RECORDS SHOWN:
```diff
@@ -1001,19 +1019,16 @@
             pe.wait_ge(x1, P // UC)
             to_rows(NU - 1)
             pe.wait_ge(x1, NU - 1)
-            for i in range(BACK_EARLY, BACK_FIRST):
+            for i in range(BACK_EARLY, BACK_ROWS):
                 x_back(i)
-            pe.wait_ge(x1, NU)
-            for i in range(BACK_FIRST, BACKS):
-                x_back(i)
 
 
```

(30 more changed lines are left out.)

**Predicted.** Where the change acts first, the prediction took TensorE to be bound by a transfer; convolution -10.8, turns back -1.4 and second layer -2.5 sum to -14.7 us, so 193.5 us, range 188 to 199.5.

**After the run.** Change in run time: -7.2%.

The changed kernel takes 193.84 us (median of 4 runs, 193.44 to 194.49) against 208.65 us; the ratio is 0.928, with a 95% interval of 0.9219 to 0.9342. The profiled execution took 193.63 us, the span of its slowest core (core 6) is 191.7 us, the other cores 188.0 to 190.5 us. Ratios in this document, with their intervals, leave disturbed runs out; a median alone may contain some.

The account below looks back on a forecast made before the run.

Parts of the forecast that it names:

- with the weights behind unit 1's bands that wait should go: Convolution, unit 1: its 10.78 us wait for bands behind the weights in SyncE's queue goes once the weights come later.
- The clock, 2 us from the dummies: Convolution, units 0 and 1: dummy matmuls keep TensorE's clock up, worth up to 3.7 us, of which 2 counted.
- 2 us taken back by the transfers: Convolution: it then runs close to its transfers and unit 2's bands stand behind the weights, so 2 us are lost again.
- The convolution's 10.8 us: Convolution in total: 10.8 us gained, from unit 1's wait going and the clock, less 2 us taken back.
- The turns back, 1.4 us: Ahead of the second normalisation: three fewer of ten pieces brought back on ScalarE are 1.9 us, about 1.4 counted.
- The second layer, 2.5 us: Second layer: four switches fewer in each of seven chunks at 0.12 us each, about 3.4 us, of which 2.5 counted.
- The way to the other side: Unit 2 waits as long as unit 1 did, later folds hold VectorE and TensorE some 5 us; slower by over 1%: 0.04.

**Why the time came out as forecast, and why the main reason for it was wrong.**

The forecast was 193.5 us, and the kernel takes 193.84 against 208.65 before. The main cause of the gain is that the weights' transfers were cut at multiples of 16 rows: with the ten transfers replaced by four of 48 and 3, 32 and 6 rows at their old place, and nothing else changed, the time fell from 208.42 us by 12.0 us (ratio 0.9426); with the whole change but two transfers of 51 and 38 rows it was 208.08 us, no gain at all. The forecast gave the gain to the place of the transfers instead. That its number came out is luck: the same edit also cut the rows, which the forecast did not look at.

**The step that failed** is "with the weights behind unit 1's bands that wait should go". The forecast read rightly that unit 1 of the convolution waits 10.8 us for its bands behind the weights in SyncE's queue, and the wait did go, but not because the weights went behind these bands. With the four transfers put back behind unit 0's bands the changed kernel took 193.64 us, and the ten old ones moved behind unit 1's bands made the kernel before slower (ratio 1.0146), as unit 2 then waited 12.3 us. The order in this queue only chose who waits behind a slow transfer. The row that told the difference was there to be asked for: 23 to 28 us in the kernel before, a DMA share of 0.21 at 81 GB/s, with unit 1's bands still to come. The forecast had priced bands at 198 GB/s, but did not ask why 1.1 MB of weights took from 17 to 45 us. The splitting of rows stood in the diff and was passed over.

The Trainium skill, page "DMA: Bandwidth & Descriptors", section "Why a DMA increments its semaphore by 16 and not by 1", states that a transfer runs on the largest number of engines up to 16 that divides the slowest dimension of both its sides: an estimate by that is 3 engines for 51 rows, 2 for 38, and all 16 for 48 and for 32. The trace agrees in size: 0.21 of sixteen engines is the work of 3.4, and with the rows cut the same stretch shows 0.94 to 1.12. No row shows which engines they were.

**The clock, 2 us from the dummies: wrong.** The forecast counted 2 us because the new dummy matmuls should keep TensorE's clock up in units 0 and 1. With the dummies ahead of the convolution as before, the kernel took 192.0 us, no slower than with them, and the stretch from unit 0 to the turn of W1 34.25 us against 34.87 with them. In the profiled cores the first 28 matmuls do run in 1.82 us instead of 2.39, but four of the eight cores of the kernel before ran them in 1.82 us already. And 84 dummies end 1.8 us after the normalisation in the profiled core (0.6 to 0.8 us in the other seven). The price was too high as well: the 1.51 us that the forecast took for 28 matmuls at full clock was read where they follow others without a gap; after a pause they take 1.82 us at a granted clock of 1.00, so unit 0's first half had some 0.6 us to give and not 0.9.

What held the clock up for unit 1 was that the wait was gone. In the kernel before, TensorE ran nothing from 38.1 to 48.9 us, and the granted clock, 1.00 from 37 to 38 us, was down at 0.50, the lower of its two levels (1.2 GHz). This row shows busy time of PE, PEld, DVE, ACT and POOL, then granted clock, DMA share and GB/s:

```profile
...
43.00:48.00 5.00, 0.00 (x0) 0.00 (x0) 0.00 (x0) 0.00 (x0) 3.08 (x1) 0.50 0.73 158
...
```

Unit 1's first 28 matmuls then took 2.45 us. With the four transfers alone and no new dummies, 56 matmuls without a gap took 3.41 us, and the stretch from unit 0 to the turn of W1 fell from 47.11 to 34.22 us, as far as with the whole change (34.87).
* * *
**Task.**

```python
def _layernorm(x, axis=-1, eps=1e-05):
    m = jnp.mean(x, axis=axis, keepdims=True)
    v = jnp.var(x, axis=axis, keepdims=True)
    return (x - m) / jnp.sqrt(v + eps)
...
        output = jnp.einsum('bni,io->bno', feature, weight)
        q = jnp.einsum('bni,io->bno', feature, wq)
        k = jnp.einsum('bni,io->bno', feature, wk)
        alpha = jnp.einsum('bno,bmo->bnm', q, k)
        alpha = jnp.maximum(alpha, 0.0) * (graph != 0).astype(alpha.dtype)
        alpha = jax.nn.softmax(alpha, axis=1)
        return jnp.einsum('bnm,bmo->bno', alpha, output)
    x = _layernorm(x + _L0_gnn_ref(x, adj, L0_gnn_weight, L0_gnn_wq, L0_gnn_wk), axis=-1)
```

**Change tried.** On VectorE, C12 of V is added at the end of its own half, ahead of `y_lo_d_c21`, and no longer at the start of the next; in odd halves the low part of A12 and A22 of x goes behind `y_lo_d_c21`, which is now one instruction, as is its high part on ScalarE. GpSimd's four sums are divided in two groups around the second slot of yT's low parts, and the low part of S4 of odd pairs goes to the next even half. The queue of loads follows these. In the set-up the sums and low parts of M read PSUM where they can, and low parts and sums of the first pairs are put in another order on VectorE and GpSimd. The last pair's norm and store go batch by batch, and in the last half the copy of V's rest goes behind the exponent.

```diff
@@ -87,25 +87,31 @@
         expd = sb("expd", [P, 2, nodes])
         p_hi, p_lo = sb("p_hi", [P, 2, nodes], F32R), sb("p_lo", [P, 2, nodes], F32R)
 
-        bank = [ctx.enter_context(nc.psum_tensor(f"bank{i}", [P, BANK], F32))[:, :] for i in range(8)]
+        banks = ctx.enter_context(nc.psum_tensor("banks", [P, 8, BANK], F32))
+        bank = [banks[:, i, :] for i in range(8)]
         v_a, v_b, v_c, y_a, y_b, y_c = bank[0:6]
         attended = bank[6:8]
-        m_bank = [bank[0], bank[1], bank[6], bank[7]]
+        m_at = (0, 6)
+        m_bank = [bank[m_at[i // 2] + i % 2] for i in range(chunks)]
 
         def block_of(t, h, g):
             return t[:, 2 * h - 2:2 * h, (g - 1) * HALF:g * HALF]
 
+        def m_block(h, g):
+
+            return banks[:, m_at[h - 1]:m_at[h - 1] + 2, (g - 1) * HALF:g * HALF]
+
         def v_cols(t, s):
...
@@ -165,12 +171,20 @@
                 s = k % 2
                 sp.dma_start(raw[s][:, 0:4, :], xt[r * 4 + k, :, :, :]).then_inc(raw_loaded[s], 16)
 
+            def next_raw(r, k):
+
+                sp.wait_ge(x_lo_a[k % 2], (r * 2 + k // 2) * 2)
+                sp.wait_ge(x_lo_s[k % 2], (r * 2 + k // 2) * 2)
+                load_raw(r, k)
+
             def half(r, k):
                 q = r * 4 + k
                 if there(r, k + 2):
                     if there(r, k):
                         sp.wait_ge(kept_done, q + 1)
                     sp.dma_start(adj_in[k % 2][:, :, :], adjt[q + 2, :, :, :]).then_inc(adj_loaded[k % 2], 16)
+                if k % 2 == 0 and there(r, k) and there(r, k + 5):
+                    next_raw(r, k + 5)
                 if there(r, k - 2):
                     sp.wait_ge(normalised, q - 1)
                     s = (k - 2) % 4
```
...
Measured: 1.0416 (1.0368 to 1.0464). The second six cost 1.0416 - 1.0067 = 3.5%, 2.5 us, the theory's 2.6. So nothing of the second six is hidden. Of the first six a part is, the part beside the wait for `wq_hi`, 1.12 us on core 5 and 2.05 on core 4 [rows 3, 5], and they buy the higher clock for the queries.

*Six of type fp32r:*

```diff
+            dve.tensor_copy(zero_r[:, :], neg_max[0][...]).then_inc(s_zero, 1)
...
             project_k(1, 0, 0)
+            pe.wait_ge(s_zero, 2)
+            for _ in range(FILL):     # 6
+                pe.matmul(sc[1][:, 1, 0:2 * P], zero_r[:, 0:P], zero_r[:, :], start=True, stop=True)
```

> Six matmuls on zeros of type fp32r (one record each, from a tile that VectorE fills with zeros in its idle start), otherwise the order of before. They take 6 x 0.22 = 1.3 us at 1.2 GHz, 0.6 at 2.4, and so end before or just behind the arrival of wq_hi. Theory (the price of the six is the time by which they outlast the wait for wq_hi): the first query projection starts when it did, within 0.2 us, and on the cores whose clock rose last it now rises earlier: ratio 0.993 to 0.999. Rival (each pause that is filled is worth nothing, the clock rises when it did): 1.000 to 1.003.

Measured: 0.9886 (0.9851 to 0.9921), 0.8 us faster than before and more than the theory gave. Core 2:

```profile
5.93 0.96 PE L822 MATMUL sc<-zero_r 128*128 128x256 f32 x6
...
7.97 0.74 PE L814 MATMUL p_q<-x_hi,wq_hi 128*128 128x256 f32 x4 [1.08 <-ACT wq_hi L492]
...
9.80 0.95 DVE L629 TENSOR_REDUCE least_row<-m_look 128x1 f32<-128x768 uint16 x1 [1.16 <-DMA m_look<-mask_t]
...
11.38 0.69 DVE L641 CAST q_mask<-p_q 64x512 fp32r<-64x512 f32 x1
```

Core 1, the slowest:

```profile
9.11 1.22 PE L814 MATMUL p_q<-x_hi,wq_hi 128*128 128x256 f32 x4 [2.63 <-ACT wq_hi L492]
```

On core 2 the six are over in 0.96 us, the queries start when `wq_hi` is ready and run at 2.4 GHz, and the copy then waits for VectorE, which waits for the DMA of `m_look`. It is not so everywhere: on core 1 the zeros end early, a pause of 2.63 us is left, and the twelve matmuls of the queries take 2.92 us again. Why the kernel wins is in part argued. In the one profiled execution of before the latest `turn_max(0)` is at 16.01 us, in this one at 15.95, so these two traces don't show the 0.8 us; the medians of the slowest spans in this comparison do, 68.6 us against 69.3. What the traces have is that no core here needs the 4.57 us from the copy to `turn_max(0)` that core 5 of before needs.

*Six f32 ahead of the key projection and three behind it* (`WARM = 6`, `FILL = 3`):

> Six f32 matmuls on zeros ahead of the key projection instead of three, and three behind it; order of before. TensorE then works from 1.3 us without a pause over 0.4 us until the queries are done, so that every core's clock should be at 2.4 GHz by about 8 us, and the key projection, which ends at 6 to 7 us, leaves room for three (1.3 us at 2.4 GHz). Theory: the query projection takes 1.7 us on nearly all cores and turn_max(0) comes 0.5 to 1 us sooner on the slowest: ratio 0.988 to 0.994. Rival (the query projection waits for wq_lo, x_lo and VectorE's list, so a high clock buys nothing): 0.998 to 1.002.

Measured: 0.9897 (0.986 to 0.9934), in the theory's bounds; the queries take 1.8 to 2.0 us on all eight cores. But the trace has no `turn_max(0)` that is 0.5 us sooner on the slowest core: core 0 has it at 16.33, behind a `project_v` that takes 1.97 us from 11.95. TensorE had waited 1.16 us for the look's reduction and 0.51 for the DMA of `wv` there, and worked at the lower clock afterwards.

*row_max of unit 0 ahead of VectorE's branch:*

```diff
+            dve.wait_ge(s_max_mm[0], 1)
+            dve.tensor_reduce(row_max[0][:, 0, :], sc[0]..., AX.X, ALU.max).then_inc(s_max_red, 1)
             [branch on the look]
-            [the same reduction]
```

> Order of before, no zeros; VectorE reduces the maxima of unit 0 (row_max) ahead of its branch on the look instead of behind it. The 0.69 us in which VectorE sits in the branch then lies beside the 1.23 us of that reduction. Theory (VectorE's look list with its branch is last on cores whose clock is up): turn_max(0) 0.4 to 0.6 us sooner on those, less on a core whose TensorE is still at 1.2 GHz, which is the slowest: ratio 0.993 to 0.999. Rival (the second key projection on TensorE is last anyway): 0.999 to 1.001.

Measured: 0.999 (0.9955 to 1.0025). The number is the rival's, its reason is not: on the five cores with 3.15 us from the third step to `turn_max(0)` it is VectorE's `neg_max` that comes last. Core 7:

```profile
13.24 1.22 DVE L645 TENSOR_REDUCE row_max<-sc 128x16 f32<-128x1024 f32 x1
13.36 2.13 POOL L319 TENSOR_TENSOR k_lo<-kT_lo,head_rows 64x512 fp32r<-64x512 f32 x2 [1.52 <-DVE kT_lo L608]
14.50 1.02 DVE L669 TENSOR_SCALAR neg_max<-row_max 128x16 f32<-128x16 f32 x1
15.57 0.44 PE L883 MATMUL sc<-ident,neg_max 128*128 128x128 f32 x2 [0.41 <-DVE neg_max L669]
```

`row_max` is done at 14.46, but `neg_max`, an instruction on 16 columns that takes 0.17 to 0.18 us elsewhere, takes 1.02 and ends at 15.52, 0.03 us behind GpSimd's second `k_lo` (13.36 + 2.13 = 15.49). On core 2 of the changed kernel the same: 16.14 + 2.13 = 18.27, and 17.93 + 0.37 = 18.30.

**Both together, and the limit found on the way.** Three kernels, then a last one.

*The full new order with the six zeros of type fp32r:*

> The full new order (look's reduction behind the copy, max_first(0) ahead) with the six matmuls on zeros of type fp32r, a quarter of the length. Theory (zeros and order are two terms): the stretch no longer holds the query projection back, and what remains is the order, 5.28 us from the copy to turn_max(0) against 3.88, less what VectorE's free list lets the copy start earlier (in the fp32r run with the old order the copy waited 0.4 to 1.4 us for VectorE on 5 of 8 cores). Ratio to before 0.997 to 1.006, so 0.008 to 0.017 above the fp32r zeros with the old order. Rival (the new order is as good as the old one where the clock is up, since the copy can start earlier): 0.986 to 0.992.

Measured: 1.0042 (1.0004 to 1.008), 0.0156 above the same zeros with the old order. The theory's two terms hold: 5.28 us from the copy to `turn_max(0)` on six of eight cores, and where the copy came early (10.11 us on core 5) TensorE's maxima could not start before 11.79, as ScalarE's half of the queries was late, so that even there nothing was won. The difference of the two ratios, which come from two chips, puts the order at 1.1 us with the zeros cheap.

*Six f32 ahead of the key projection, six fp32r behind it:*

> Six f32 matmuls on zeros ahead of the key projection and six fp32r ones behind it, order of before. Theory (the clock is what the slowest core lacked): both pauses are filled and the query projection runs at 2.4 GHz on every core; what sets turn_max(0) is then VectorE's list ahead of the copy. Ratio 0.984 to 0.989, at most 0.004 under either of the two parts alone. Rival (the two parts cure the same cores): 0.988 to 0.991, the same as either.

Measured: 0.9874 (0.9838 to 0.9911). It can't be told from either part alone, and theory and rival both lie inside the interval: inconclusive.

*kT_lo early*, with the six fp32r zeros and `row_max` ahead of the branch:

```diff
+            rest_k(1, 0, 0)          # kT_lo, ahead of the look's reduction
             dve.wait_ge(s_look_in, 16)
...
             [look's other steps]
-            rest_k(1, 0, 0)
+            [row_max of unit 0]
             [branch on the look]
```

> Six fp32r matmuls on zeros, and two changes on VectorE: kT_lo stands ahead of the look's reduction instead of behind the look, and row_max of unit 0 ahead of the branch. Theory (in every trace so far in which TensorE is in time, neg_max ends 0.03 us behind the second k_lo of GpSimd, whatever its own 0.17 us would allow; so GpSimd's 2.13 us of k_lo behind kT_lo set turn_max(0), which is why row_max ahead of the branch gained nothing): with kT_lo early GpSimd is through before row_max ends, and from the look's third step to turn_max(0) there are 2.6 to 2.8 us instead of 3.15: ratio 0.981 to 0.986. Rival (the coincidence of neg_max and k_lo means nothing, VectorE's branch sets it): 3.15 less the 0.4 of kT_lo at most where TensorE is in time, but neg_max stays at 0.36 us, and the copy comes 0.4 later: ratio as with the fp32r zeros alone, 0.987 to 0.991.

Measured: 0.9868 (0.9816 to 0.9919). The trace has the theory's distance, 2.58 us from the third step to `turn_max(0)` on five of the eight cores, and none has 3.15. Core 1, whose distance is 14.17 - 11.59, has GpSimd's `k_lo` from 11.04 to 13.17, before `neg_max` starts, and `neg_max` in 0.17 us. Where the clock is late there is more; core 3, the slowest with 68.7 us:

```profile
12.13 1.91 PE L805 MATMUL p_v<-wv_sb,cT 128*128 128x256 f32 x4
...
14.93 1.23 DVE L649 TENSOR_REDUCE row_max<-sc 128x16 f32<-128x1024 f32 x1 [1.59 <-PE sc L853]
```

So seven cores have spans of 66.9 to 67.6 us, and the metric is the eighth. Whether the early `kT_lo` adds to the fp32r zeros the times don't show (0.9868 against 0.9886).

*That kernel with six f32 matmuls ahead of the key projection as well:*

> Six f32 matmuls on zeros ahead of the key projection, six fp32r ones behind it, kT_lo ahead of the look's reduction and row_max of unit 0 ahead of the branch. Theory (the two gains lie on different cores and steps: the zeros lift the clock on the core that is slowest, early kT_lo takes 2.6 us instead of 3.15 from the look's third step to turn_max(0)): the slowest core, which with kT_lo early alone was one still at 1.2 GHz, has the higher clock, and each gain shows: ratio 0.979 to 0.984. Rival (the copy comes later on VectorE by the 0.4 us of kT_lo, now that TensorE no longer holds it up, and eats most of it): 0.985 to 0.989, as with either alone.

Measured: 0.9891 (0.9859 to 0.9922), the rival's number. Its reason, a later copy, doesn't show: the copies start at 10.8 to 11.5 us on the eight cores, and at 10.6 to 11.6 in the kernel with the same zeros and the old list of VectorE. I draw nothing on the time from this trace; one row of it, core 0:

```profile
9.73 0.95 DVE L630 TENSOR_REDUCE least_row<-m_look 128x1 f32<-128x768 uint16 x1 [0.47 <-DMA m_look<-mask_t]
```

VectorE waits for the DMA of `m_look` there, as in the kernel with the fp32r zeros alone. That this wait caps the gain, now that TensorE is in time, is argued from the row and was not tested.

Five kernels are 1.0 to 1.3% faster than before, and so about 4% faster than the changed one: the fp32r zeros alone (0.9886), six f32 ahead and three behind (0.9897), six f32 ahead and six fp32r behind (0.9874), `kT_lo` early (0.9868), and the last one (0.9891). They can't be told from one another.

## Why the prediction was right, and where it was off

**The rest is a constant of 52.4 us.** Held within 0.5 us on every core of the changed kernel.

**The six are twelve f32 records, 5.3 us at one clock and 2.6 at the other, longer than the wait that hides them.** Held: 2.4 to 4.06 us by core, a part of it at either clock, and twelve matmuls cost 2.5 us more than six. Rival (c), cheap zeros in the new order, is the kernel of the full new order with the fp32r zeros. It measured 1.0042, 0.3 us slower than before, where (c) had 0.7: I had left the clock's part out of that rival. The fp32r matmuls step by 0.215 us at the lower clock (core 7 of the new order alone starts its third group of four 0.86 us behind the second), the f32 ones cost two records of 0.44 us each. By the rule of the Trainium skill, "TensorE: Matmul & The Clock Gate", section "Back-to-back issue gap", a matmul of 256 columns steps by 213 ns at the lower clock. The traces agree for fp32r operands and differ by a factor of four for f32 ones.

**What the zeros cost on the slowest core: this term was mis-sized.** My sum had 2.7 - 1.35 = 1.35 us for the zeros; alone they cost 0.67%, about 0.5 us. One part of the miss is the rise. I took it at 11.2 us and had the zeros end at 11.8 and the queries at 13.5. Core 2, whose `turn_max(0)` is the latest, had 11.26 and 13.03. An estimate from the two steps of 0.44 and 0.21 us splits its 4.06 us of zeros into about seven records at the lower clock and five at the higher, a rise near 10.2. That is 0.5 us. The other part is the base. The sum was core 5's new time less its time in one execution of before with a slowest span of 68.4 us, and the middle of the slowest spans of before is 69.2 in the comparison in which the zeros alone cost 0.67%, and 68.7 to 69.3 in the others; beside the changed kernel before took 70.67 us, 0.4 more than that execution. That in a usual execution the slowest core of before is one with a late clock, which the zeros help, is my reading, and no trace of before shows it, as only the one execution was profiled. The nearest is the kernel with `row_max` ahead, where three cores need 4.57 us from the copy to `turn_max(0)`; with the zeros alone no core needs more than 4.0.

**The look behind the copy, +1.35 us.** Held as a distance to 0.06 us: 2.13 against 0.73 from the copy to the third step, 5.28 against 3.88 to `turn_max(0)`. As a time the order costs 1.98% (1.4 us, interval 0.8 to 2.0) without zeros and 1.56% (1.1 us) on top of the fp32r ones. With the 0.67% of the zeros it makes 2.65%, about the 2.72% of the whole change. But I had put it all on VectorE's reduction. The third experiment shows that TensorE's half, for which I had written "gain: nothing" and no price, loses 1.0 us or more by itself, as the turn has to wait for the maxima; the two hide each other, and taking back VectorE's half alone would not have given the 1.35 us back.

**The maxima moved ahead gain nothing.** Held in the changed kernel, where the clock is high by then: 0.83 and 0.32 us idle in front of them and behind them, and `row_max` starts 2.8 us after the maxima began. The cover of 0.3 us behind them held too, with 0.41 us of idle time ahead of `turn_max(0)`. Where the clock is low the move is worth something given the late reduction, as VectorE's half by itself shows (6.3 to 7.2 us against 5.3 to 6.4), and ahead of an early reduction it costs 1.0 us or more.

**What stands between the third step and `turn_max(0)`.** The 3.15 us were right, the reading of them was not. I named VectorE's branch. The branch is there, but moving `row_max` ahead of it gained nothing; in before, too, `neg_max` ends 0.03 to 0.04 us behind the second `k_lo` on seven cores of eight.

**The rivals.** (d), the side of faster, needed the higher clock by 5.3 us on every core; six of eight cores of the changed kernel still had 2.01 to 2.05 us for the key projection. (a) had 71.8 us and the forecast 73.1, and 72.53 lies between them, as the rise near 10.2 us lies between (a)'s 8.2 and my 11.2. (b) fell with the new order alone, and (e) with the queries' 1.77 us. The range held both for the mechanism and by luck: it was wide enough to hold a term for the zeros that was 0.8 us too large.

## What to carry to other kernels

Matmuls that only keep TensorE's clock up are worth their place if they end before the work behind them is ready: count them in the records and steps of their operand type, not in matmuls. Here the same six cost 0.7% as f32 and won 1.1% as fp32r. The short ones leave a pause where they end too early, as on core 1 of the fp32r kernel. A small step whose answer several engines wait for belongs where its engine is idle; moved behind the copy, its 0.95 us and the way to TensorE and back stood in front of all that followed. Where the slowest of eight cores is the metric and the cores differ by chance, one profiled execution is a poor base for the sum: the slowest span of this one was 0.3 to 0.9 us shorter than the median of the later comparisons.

TASK: Set down, unchanged, only those lines above that fall between the line with "- The turns" and the line with "it was wrong.**", the two end lines included.

RESPONSE:
- The turns back, 1.4 us: Ahead of the second normalisation: three fewer of ten pieces brought back on ScalarE are 1.9 us, about 1.4 counted.
- The second layer, 2.5 us: Second layer: four switches fewer in each of seven chunks at 0.12 us each, about 3.4 us, of which 2.5 counted.
- The way to the other side: Unit 2 waits as long as unit 1 did, later folds hold VectorE and TensorE some 5 us; slower by over 1%: 0.04.

**Why the time came out as forecast, and why the main reason for it was wrong.**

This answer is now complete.